1 Corinthians 13, pt.2

We are gathering to read through 1 Corinthians 13.  As you read through this chapter, please keep in mind the context of this great hymn to love. This letter is written to a congregation overcome by a multitude of divisions. Paul has previously given practical advice on overcoming the divisions, such as refraining from eating meat sacrificed to idols that will cause others to stumble (8:13) or doing all things to God’s glory and refraining from simply giving offense to others (10:31). However, beginning in chapter 11, Paul begins a deeper discussion of overcoming these divisions through discerning the body of Christ within the Eucharist and within the Church itself. For it is in discerning the Body we realize that the divisions are not based upon Christ but secondary issues, and we make this discovery through the recognition of the primacy of love in Chapter 13.

As you prepare for this evening’s discussion, think about what “love” means and how love is practically carried out both in intention and action. Paul sets forth a great list of how we show love to one another in Romans 12:9-21. Peter likewise has a discourse in the working out of love in 1 Peter 3:8-9. As does John in 1 John 4:7-21. More importantly, however, think about how Jesus exemplified love, not only in his death but in his earthly ministry through his compassion for others. Attached is a very brief discussion from Steve Macchia, Chris Bear’s mentor, on the compassion of Jesus and the centrality of compassion in the Gospels such as in the healings and the parables of the Prodigal Son and the Good Samaritan.  Look at the context of Jesus’ instruction to the Pharisees to go and learn what Hosea 6:6  (“I desire compassion, not sacrifice”) means in Matthew 9:9-13 and 12:1-7. Also, consider how we, like the Pharisees, allow devotion to the moral law and its human interpretations to negate love and compassion for others.

Another issue to look at with regard to love is whether love and justice are compatible. The book I am reading this summer is The Erotic Phenomenon by Jean-Luc Marion, a contemporary French, Roman Catholic, post-modern philosopher. Marion’s point is that the only assurance we have against vanity and emptiness (Eccl. 1:2) is to love.  Marion posits that all human transactions are ultimately based on reciprocity and justice – in any commercial transaction both parties give up something in order to obtain something from the other party and thus the relationship is just. Love is different because love draws its power from the fact that reciprocity, and thus justice, does not affect it. The lover simply gives love without any expectation of reciprocity, for once he demands a just return on his love, he ceases to love and simply becomes one part of a transactional relationship.  But think about whether there is any place for a concept of justice within a discussion of love. Rom. 5:8. For a pre-modern and Eastern perspective on this same issue see HERE. (Stephen Freeman, 3/24/2014) (There cannot be a contract to love. Human society as a contractual world is a world devoid of love.)

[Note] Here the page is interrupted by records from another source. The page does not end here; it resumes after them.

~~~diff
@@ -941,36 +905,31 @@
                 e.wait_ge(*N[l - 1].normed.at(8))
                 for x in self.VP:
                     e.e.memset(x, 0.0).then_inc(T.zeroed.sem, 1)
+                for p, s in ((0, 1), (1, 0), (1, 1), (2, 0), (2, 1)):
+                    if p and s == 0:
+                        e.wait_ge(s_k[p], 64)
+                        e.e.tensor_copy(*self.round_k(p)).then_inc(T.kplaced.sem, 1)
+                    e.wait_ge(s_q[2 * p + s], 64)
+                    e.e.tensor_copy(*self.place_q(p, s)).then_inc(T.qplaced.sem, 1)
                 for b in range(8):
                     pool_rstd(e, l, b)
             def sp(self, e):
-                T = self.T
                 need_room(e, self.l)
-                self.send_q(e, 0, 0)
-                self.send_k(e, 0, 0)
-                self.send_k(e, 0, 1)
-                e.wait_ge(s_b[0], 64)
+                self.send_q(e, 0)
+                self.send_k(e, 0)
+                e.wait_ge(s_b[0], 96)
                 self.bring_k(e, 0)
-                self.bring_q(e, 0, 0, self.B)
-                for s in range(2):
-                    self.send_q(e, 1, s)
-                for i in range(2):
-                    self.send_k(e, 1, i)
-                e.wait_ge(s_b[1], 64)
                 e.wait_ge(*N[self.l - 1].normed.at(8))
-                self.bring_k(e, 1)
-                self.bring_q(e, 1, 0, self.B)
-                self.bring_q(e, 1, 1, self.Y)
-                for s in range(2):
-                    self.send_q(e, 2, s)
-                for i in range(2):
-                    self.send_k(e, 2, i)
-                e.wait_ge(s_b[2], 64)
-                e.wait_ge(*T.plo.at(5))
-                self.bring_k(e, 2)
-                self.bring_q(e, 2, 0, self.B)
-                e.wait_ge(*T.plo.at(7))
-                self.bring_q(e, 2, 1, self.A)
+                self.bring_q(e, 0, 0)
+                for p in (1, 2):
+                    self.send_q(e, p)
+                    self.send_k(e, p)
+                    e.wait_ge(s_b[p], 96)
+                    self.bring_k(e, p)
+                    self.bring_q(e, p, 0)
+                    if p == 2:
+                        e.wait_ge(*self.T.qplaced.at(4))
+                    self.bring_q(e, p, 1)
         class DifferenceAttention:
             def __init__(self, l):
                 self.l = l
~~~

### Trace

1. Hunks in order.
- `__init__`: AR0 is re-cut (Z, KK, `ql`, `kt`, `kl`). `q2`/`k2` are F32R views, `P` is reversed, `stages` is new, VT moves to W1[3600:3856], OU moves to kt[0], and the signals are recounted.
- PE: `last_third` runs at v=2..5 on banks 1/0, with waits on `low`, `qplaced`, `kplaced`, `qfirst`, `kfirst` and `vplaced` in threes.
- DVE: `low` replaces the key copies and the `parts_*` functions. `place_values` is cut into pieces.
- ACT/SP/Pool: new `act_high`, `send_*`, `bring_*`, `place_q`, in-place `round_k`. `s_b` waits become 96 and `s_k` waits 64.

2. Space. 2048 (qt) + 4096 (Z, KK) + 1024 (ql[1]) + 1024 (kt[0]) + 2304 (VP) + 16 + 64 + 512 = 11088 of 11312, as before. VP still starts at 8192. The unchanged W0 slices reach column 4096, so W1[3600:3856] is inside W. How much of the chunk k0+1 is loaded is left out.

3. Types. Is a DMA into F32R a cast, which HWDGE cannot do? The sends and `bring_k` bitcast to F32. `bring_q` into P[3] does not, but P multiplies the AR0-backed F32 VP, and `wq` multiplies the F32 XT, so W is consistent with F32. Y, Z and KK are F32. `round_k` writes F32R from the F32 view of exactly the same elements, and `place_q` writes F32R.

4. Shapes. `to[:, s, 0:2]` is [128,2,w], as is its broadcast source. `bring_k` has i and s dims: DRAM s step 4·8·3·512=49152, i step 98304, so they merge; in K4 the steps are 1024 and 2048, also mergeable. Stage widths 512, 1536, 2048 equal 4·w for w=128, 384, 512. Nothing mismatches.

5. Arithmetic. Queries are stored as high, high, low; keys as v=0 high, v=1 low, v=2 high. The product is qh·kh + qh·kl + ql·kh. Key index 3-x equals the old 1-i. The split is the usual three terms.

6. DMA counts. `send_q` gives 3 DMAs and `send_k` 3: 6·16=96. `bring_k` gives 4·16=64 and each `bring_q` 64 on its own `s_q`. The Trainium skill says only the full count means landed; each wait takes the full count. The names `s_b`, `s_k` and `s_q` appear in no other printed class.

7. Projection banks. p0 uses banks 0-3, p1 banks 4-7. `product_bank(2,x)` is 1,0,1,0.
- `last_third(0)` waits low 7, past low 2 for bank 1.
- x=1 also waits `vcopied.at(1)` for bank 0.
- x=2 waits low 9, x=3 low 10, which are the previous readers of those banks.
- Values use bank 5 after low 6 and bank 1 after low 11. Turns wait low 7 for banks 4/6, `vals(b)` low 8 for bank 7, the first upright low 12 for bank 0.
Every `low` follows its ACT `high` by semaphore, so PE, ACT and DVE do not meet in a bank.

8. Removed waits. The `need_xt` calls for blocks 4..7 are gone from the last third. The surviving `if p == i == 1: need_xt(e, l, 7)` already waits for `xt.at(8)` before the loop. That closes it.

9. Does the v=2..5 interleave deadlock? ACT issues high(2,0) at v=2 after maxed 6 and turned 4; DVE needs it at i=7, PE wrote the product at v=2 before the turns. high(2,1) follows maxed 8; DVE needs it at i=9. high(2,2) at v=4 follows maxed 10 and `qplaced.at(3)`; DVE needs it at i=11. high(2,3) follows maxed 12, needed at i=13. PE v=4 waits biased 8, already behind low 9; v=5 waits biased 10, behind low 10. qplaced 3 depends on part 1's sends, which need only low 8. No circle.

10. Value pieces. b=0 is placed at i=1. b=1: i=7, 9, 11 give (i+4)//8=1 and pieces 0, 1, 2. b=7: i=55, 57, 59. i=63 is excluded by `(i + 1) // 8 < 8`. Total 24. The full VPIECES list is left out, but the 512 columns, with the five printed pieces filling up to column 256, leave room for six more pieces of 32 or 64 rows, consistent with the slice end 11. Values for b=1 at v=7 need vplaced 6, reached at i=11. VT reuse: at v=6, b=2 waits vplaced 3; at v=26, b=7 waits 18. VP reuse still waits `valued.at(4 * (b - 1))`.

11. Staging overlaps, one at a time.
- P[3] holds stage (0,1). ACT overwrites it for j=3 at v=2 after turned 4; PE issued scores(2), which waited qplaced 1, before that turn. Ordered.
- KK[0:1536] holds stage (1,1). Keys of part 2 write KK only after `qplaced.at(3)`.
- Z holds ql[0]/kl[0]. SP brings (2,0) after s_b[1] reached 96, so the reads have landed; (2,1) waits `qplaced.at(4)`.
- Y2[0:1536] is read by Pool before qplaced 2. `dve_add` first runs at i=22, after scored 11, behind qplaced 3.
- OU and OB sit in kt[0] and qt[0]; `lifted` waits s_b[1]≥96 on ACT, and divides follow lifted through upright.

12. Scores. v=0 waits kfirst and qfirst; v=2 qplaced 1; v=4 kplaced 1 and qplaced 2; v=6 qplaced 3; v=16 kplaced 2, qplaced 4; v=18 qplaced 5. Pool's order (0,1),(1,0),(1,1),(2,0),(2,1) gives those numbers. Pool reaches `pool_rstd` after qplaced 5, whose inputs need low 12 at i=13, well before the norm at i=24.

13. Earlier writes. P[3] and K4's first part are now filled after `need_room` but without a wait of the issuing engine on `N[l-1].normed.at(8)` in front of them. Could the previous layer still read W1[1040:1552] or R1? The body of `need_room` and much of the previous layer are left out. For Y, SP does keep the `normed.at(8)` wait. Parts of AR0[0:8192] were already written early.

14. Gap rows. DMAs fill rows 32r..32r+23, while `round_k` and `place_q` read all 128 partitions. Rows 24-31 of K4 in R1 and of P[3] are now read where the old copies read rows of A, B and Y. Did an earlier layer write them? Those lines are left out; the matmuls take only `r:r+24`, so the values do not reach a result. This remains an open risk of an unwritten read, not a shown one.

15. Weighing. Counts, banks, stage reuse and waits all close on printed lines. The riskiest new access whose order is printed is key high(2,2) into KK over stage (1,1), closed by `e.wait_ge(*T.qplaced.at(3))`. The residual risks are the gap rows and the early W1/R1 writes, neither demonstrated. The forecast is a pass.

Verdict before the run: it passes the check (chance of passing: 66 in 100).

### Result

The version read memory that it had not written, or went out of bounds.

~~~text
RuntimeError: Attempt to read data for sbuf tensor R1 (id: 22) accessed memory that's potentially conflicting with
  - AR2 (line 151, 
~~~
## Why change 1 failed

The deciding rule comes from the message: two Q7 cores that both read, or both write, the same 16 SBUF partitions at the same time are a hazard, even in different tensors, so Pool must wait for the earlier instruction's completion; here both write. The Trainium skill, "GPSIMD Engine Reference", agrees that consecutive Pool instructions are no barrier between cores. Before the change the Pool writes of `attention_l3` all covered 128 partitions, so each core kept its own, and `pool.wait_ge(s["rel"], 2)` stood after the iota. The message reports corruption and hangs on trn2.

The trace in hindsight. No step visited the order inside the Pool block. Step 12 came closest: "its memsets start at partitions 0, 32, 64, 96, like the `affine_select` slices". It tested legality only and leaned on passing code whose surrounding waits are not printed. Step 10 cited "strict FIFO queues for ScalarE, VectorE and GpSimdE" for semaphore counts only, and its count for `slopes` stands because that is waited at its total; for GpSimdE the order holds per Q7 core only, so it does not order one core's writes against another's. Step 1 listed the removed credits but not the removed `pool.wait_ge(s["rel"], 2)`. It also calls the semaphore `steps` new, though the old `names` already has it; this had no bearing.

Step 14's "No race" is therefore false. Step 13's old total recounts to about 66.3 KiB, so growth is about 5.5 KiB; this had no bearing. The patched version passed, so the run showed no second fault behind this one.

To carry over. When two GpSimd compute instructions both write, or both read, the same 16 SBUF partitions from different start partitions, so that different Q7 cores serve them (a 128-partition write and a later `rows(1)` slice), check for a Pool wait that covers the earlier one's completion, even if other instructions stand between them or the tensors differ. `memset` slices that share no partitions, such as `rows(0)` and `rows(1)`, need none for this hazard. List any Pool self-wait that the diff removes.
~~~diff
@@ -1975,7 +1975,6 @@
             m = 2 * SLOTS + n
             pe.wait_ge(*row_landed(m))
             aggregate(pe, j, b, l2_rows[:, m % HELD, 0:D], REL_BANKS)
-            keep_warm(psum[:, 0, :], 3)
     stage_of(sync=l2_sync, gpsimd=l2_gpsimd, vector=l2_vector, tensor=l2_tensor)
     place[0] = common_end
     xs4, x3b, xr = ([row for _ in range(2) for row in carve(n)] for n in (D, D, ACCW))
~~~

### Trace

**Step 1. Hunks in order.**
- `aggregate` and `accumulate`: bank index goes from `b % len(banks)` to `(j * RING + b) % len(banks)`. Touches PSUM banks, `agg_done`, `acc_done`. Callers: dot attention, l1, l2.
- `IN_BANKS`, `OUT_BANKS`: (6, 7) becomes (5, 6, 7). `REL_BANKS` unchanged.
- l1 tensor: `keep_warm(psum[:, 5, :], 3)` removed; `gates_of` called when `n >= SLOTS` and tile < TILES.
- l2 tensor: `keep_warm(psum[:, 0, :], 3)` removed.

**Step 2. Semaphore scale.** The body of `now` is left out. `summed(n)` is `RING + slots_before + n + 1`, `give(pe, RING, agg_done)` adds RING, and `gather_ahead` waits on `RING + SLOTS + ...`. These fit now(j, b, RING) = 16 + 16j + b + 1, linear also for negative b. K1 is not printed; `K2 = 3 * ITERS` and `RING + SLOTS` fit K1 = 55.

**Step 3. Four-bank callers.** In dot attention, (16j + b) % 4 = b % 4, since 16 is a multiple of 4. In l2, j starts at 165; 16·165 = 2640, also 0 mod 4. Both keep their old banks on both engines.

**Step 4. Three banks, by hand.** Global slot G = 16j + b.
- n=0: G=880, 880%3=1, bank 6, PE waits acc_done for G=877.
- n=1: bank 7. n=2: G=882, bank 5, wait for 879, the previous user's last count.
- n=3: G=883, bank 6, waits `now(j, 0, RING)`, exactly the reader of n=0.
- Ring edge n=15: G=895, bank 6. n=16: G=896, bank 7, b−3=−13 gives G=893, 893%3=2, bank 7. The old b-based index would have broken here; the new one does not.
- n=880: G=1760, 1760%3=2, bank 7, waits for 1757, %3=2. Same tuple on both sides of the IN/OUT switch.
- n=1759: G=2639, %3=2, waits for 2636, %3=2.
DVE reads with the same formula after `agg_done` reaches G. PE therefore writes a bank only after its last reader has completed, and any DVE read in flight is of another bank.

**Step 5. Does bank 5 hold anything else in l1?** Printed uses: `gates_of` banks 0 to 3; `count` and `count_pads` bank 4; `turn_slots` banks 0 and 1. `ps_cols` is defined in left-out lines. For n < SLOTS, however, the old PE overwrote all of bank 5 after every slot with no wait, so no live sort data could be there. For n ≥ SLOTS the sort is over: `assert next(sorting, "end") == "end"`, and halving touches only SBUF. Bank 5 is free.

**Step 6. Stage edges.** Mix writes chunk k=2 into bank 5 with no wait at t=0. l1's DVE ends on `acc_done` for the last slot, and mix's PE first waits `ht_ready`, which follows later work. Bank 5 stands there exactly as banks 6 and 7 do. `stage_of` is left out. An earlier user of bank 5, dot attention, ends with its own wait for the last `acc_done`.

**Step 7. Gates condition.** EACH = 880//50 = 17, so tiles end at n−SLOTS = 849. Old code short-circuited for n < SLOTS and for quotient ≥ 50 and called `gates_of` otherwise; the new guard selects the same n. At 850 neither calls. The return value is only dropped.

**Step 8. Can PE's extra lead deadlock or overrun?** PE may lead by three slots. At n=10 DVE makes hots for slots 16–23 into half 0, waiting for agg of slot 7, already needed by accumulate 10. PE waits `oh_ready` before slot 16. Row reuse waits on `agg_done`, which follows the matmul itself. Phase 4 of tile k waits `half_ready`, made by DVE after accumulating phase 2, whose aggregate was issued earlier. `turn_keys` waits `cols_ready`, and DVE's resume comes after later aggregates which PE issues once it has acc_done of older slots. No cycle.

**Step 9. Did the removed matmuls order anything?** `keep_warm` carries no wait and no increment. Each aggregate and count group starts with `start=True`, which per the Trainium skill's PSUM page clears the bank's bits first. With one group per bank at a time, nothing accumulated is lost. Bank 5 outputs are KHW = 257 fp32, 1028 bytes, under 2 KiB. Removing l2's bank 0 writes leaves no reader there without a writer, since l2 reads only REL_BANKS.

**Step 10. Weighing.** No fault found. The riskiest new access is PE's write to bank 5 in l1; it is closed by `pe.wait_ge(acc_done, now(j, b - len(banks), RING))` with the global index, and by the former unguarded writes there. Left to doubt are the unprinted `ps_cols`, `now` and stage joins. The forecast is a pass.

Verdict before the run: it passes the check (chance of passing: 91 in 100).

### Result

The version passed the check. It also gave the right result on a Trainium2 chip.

Dinner is at 6. The menu is macaroni and cheese. Hope to see you here.

Love is the fulfilling of the law, the end of the commandments.” Very excellent things are spoken of love; it is the essence, the spirit, the life of all virtue. It is not only the first and great command, but it is all the commandments in one. “Whatsoever things are just, whatsoever things are pure, whatsoever things are amiable,” or honorable; “if there be any virtue, if there be any praise,” they are all comprised in this one word, — love. In this is perfection, and glory, and happiness. The royal law of heaven and earth is this, “Thou shalt love the Lord thy God with all thy heart, and with all thy soul, and with all thy mind, and with all thy strength.” Not that this forbids us to love anything besides God: It implies that we love our brother also. 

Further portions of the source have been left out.